■ **Brief**
Only one stretch of the data below should be repeated: the lines from the line containing "1171 lines of" through the line containing "### What does", inclusive, exactly as they are.

■ **Data for the task**
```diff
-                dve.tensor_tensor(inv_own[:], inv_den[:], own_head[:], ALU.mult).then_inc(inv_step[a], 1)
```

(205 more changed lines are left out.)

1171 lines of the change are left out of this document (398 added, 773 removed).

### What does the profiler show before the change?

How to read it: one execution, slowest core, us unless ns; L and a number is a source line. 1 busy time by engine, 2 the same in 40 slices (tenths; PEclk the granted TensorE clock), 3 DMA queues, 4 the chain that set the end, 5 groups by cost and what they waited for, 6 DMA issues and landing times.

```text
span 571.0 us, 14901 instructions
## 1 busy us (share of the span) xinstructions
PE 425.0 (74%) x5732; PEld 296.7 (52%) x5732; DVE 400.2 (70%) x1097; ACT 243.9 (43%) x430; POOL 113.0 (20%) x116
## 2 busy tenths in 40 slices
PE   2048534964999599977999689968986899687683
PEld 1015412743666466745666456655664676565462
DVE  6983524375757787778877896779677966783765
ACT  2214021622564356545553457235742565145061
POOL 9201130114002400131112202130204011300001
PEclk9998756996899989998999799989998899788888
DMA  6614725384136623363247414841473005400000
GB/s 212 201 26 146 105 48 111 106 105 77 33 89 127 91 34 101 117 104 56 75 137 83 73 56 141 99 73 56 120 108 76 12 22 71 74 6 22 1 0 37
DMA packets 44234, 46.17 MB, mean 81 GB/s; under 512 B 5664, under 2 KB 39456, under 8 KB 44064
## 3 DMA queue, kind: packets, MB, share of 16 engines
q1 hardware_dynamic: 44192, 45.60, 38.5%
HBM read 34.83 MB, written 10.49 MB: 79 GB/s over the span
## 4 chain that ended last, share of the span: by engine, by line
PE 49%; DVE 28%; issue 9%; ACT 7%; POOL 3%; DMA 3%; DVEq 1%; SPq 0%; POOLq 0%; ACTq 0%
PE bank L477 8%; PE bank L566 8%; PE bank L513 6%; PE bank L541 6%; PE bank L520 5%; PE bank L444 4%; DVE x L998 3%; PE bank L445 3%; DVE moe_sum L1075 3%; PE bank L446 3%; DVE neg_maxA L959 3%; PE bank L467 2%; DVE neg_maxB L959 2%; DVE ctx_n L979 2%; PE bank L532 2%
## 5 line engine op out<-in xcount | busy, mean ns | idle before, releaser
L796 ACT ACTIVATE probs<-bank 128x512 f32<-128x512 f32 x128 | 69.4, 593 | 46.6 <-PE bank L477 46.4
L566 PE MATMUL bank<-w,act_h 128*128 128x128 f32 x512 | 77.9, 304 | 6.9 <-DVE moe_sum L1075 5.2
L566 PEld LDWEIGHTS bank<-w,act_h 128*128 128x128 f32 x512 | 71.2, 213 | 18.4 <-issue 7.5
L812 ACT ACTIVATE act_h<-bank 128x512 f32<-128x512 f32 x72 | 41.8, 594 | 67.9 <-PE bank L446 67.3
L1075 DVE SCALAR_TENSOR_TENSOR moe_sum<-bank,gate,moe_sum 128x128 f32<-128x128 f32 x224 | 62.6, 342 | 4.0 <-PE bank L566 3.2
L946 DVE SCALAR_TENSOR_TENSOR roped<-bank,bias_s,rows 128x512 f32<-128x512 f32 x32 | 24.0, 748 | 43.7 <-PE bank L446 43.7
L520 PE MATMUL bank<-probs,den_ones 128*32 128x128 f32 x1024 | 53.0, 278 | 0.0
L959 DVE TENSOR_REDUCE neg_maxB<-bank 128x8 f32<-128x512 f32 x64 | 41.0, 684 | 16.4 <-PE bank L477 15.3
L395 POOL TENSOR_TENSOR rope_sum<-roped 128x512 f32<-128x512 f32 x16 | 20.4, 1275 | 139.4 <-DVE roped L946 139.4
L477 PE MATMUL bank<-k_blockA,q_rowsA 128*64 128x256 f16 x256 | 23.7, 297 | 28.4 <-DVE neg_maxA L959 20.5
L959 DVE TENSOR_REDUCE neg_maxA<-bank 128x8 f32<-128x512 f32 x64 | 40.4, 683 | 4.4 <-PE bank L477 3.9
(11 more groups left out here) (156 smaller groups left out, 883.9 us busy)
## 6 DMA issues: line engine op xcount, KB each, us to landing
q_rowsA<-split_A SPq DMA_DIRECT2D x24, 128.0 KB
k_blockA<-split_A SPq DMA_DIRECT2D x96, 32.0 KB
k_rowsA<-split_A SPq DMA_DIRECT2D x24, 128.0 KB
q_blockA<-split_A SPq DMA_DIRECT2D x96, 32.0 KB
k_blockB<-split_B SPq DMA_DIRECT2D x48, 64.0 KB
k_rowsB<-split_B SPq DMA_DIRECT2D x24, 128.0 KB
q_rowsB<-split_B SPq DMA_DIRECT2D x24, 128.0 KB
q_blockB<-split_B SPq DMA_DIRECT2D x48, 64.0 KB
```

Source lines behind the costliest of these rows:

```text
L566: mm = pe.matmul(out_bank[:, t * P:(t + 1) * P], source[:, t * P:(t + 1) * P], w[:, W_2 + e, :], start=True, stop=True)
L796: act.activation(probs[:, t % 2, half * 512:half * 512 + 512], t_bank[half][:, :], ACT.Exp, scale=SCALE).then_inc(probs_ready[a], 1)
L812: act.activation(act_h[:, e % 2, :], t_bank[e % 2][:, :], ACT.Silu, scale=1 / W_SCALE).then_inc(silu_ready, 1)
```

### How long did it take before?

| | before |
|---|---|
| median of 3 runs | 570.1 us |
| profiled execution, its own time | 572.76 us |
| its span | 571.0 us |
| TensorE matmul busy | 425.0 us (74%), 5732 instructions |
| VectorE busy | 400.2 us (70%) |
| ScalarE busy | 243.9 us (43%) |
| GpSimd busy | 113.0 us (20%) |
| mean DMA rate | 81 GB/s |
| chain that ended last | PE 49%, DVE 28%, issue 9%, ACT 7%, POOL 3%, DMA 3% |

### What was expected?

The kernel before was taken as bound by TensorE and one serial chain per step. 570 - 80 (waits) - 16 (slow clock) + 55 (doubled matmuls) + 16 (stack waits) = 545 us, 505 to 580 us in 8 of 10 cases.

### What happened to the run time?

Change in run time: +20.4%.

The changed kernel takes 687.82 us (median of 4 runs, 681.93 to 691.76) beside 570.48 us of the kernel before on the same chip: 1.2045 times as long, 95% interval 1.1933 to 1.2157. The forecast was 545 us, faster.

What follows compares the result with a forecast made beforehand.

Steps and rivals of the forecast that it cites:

■ **Task answer**
1171 lines of the change are left out of this document (398 added, 773 removed).

### What does the profiler show before the change?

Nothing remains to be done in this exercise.